Da die Fahrbahnmarkierung überwiegend genagelt ist und nicht „unsichtbar“ entfernt werden kann, wäre zudem eine Deckenerneuerung erforderlich.

Beschlussvorlage Nr.: 20121054 vom 26.06.2012 als Antwort auf meine Bürgeranregung nach GO NRW § 24 vom April 2012..

Zehn Jahre später – von 2022 bis 2024 – erfolgte dann der Umbau der Hauptstraße genau so wie von mir im Namen des ADFC Bochum angeregt – aber nur bis zum Kreisverkehr.

Die benutzungspflichtigen Radwege sollten immerhin schon 2012 aufgehoben werden.

Streckenabschnitt von „Auf dem Glück“ bis Bonackerweg:
Der Gehweg wird als Sonderweg Fußgänger, Radfahrer frei beschildert. Im Einmündungsbereich des Wallbaumweges werden zusätzlich Radpiktogramme in die Furt markiert.
In Fahrtrichtung Dortmund gilt dies zwischen Wallbaumweg und Somborner Straße analog.

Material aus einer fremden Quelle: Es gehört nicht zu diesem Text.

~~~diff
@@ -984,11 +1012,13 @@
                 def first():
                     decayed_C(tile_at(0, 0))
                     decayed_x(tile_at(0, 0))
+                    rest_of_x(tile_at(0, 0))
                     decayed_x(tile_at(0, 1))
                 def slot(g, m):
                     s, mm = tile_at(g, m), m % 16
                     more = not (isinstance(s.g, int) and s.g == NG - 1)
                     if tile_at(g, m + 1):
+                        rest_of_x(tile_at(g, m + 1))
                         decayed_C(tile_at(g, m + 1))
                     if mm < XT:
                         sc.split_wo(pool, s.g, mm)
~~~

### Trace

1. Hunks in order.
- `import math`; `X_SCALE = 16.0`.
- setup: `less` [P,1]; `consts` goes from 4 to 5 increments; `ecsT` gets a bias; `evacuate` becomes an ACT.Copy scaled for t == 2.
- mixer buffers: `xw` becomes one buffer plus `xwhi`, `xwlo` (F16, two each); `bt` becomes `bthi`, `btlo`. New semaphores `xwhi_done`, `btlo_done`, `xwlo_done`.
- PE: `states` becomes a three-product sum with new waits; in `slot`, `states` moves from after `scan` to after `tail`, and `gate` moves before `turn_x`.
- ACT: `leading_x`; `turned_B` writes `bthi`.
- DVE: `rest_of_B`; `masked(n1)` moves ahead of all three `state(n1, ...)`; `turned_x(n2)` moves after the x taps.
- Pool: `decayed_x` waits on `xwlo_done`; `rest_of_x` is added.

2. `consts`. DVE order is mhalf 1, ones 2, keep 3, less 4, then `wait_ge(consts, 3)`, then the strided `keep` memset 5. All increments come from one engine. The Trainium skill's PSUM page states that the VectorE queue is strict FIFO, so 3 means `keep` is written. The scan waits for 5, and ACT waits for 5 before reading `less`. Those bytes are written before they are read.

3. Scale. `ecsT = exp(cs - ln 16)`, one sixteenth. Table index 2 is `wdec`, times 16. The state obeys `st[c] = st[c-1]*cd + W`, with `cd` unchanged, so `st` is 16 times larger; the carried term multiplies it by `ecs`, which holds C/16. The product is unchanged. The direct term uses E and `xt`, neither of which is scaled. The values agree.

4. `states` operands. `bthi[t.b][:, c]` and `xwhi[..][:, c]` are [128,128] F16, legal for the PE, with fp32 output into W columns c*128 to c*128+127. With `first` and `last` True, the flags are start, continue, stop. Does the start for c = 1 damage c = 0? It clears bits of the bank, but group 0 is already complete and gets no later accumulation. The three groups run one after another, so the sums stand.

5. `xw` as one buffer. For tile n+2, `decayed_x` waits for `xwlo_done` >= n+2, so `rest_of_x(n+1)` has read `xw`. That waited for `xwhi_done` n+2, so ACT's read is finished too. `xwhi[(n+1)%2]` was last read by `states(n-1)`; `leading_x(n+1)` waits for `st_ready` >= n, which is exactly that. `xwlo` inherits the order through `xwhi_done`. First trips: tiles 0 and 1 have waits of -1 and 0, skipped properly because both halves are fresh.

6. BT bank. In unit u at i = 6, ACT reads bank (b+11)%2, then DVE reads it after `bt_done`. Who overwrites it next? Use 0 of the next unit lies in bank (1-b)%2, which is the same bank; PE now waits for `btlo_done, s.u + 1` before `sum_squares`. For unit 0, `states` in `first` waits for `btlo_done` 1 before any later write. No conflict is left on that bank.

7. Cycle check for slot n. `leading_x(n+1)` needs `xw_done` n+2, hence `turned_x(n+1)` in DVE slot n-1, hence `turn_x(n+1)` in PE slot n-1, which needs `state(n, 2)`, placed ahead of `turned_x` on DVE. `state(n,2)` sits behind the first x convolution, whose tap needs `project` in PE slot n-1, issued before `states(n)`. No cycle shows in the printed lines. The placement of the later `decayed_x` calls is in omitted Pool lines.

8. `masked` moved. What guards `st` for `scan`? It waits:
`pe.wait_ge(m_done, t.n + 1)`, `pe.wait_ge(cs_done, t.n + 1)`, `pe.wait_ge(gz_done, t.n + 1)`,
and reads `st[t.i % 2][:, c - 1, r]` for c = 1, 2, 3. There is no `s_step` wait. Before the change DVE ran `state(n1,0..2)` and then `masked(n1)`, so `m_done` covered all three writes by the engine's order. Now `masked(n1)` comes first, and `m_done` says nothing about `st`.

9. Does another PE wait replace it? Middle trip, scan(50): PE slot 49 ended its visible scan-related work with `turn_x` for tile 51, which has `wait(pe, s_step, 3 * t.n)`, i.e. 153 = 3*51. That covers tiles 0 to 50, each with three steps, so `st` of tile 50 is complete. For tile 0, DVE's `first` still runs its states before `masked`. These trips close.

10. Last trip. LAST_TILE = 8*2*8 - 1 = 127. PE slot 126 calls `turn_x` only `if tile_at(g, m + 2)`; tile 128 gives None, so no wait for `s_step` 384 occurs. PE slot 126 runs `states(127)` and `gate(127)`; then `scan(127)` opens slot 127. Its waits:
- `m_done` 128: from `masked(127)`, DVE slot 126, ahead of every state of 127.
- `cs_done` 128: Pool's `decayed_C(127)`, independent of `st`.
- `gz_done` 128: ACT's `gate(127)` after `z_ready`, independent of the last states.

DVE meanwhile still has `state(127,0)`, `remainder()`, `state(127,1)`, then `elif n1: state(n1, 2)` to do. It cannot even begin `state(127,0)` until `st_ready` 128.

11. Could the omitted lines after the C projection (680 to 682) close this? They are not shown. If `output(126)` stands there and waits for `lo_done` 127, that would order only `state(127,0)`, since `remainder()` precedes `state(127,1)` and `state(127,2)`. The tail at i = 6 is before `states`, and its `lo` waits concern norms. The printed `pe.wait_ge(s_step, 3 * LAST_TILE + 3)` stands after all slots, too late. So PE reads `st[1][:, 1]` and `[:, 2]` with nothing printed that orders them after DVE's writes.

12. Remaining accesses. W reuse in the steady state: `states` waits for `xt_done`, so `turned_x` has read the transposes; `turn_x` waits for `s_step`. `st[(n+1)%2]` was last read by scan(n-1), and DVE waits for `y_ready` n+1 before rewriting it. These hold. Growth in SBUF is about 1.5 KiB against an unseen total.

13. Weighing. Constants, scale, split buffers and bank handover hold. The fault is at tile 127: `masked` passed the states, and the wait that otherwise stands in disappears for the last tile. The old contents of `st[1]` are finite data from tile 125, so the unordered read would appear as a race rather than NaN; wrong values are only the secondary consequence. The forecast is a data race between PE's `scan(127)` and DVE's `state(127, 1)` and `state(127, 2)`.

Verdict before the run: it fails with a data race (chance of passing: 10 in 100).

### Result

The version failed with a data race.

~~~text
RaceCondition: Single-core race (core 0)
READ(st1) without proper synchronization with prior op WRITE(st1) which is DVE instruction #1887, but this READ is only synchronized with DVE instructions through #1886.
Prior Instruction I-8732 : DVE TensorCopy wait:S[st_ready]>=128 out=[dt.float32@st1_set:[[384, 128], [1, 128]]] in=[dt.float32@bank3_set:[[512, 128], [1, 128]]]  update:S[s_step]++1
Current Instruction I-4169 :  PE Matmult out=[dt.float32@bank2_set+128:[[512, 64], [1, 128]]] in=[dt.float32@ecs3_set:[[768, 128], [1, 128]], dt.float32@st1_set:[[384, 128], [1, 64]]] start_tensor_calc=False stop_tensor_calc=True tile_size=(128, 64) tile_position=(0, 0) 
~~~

Beschlussvorlage 20121054 (26.06.2012)

An der Hauptstraße nördlich des S-Bahnhofs Langendreer Ost hat die Stadt Bochum nach dem Bau des Kreisverkehrs an den ehemaligen Opel-Werken die Situation deutlich verschlimmert: Vor und im Kreisverkehr hat die Hauptstraße nur einen Fahrstreifen, danach aber wieder zwei – obwohl auch die Unterführung nur einen Fahrstreifen pro Richtung hat.

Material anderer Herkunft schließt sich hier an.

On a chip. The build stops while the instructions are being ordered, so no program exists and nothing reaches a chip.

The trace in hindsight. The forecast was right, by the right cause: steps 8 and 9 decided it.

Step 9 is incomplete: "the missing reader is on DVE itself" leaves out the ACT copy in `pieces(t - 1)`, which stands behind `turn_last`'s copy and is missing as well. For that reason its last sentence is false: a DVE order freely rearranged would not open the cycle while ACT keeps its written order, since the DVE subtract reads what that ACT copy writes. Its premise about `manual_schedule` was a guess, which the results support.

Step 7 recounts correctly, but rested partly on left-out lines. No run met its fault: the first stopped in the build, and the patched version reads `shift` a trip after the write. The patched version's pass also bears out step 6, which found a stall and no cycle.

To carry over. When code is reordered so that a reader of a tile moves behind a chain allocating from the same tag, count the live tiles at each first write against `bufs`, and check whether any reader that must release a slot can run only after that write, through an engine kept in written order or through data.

Insgesamt gibt es auf diesem Abschnitt vier Fahrstreifen, davor und danach aber nur zwei.
Und auf dem ganzen Abschnitt gilt Tempo 30! Auf einer Bundesstraße und ohne erkennbare Begründung.
Die Straße hat eine üppige Breite. Warum wird der Radfahrstreifen nicht bis zur der Unterführung weitergeführt?

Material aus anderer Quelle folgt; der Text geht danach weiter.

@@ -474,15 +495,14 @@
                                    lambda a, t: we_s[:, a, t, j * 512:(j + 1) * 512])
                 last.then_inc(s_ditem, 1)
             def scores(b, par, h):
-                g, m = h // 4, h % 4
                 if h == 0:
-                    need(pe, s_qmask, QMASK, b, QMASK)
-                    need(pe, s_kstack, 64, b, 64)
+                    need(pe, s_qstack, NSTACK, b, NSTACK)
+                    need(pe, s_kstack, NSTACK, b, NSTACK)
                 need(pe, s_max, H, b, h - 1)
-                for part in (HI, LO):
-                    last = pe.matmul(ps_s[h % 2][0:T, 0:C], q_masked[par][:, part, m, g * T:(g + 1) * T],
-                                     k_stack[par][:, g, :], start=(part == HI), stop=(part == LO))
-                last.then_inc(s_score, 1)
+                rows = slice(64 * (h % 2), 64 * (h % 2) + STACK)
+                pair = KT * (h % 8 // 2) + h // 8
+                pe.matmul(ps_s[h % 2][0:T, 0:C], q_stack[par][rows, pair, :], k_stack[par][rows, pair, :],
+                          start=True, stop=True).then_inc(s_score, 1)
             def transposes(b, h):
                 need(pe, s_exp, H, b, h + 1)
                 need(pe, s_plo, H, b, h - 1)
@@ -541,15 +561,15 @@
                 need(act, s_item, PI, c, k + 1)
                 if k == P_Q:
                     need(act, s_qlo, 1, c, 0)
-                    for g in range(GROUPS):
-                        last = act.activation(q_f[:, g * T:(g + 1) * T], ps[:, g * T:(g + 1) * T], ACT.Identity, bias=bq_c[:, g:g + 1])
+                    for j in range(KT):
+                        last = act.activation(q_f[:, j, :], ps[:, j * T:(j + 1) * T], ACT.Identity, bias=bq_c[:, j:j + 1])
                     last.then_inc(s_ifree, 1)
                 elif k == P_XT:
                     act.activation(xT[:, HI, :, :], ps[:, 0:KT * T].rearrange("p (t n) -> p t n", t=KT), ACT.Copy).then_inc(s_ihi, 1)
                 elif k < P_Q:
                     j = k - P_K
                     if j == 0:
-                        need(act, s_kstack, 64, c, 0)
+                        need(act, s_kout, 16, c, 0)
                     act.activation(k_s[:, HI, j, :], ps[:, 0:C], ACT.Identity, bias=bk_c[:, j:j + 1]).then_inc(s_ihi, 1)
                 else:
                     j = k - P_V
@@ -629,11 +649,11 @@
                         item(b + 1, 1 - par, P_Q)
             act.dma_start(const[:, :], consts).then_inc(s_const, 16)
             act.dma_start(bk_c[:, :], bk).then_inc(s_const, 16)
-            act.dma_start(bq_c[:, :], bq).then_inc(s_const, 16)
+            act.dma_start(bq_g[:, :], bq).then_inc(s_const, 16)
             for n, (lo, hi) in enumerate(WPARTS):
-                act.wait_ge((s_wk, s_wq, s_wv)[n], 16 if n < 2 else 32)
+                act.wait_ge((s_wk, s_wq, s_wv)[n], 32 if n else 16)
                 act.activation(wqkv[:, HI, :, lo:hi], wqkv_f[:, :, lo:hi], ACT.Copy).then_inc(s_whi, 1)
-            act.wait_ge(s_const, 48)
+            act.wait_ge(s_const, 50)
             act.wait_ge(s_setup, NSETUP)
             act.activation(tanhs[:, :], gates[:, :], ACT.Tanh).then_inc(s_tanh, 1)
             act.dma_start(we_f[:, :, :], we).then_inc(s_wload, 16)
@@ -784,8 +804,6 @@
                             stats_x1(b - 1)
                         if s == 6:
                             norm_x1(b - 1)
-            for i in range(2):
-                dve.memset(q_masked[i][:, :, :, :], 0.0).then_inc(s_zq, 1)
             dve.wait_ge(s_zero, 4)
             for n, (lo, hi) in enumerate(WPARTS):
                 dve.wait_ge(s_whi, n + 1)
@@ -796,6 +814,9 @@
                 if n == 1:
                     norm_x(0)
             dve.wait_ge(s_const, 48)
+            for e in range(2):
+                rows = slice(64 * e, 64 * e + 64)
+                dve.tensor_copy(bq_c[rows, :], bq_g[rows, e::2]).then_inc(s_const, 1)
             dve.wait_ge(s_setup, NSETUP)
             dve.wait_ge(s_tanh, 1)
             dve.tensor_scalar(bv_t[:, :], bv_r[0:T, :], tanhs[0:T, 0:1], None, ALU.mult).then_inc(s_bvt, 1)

Hauptstraße hinter dem Kreisverkehr: Der rechte Fahrstreifen wird wenig später zum Rechtsabbiegestreifen. Der Gehweg ist wieder als benutzungspflichtiger gemeinsamer Geh- und Radweg ausgeschildert.
Hauptstraße Langendreer (B235)
Hauptstraße Langendreer (B235), Ende des benutzungspflichtigen Geh- und Radwegs.

Das ist nicht nur ein »Angstraum«, das ist eine Falle.

Vom Kreisverkehr an ist der Gehweg rechts als benutzungspflichtiger, gemeinsamer Geh- und Radweg ausgeschildert. Zwei Fahrstreifen für den motorisierten Verkehr, kein Radfahrstreifen für die nicht motorisierten Fahrzeuge.
Und dieser »Radweg« hat weder einen Anfang, noch ein Ende. Er beginnt im Nichts und endet im Nichts: Unmittelbar im Kreuzungsbereich vor der Unterführung. Das ist nicht nur ein Angstraum, sondern eine reale Gefahr. An der Querung Wallbaumweg gibt es keine Piktogramme, die auf Radfahrer hinweisen würden und die Bordsteine sind natürlich auch nicht abgesenkt. Radfahrer haben hier Vorfahrt gegenüber Rechtsabbiegern – aber nur theoretisch.

Man kann Radfahrern angesichts dieses Totalversagens der Stadt Bochum nur empfehlen, vom Kreisverkehr aus Richtung Langendreer mitten auf dem linken Fahrstreifen zu fahren – trotz Benutzungspflicht. Der »Radweg« ist eindeutig unzumutbar.

Die Grundregel »einfach geradeaus fahren« wird hier mit Füßen getreten.

Mehr dazu:
Einfach nur geradeaus fahren
Viktoriastraße – einfach nur geradeaus fahren …
Wittener Straße: Aber nicht geradeaus
Alleestraße: Nur Autos im Kopf.

In der Unterführung gilt immerhin Tempo 30.